_WHAT THE TASK ASKS_
What is needed here is an exact repetition of the records below, beginning at the line that has "- n=3: first(3)" and stopping after the line that has "Every overwrite therefore".

[Start of section]

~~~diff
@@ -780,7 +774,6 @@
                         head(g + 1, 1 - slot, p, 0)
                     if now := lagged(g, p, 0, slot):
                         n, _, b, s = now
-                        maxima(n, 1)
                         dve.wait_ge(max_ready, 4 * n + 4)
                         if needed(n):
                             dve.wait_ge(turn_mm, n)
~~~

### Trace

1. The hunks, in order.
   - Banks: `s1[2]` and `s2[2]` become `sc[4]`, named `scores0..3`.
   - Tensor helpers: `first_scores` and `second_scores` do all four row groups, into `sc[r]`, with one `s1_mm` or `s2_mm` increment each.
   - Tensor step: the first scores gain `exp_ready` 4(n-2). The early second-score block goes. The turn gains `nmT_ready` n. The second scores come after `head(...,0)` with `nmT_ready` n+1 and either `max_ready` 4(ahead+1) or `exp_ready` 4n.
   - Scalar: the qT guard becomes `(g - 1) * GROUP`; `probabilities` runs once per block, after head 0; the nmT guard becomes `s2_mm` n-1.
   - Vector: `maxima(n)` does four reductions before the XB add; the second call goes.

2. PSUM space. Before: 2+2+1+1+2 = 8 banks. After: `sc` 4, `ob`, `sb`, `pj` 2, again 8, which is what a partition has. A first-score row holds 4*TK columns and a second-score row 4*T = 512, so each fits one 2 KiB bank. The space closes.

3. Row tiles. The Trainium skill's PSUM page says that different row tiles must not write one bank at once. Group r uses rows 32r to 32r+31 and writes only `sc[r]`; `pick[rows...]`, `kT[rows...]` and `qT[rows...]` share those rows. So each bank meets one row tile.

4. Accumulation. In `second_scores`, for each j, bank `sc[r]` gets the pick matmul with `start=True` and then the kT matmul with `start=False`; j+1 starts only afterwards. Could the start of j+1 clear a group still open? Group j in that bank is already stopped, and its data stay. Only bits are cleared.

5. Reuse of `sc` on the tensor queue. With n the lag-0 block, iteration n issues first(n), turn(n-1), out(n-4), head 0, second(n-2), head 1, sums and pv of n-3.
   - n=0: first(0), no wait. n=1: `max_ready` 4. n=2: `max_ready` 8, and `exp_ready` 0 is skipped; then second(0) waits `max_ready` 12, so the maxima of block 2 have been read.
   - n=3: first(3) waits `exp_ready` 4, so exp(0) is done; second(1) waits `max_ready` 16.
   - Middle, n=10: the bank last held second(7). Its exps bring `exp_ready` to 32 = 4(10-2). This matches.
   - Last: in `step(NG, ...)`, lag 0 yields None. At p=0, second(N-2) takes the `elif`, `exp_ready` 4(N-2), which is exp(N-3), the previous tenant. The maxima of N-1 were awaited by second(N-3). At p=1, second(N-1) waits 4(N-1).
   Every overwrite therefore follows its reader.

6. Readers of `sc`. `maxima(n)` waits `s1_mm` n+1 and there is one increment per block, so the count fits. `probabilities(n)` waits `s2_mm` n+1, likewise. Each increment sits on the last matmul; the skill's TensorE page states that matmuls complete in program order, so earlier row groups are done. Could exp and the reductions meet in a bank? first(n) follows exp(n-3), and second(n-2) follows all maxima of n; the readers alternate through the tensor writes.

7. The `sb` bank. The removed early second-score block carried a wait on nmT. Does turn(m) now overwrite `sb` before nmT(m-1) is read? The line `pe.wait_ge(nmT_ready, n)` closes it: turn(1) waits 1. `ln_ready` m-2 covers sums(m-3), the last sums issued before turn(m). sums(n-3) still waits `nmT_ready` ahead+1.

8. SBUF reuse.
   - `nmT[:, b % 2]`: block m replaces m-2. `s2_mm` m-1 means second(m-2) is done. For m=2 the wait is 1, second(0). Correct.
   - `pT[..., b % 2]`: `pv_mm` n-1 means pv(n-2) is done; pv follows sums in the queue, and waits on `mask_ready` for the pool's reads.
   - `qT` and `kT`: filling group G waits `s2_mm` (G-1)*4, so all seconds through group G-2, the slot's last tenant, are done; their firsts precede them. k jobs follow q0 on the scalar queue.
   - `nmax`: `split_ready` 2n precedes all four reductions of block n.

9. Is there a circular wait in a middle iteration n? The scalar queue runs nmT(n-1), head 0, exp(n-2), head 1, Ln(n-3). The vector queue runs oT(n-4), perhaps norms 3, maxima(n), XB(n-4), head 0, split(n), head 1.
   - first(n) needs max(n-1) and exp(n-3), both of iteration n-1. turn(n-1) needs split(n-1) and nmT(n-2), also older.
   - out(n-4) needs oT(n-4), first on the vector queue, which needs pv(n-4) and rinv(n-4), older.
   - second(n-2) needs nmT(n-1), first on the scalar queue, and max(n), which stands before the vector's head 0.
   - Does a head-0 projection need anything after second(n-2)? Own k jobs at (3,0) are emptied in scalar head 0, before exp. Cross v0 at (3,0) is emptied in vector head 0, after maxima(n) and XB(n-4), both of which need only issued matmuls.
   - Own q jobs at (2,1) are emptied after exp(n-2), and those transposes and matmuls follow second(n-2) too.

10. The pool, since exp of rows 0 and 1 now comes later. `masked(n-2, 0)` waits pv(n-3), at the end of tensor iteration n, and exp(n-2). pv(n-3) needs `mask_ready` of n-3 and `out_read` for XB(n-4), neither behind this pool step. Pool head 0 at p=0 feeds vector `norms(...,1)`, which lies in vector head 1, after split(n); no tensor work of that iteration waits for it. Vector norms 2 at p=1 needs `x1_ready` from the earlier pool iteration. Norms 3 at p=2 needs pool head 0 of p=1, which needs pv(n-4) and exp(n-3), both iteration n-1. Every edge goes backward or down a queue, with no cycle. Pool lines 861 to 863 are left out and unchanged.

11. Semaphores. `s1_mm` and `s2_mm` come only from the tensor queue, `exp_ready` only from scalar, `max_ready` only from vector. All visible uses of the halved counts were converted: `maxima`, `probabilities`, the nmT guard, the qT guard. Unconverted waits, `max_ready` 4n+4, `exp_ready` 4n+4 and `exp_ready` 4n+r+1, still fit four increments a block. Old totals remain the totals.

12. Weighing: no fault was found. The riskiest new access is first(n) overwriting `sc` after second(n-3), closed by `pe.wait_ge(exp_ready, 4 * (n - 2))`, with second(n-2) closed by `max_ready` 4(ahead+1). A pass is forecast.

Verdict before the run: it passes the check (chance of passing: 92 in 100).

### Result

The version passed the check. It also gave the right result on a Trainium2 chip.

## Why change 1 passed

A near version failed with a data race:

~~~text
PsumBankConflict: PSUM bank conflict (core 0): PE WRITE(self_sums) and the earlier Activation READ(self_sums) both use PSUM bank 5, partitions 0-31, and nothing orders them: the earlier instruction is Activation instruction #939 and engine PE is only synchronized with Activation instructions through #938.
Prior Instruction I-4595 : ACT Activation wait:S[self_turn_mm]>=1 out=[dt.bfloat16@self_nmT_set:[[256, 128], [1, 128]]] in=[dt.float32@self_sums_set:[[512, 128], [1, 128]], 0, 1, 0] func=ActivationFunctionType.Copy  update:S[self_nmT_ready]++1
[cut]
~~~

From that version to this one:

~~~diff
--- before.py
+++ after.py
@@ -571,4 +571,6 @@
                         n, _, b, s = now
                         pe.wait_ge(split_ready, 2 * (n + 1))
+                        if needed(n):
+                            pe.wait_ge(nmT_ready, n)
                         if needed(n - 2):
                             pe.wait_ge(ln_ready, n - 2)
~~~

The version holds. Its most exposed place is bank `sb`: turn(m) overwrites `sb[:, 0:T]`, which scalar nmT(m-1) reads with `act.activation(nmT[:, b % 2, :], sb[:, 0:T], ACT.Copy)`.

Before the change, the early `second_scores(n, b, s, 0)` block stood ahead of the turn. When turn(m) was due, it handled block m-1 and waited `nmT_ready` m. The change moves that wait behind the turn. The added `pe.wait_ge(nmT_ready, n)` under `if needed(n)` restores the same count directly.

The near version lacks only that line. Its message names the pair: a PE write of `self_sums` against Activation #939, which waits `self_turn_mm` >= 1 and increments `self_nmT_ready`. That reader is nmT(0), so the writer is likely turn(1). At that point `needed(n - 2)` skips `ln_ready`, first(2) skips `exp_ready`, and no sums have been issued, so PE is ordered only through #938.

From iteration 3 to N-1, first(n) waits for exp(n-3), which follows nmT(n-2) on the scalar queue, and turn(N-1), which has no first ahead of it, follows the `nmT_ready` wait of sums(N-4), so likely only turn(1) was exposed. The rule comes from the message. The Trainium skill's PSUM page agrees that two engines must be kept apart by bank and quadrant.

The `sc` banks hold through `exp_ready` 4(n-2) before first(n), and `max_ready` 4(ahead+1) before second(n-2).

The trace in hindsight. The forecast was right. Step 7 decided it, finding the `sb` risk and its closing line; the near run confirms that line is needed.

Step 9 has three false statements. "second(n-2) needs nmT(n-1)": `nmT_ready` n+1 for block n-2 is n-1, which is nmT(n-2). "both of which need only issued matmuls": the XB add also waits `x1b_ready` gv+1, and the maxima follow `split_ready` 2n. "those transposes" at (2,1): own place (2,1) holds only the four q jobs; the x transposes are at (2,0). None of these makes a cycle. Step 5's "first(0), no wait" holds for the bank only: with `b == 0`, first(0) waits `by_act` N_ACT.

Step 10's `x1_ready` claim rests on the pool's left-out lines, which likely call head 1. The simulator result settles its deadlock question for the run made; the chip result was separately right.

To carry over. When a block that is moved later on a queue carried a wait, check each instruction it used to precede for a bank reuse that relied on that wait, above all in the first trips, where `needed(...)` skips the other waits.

[End of section]

_SOLUTION_
   - n=3: first(3) waits `exp_ready` 4, so exp(0) is done; second(1) waits `max_ready` 16.
   - Middle, n=10: the bank last held second(7). Its exps bring `exp_ready` to 32 = 4(10-2). This matches.
   - Last: in `step(NG, ...)`, lag 0 yields None. At p=0, second(N-2) takes the `elif`, `exp_ready` 4(N-2), which is exp(N-3), the previous tenant. The maxima of N-1 were awaited by second(N-3). At p=1, second(N-1) waits 4(N-1).
   Every overwrite therefore follows its reader.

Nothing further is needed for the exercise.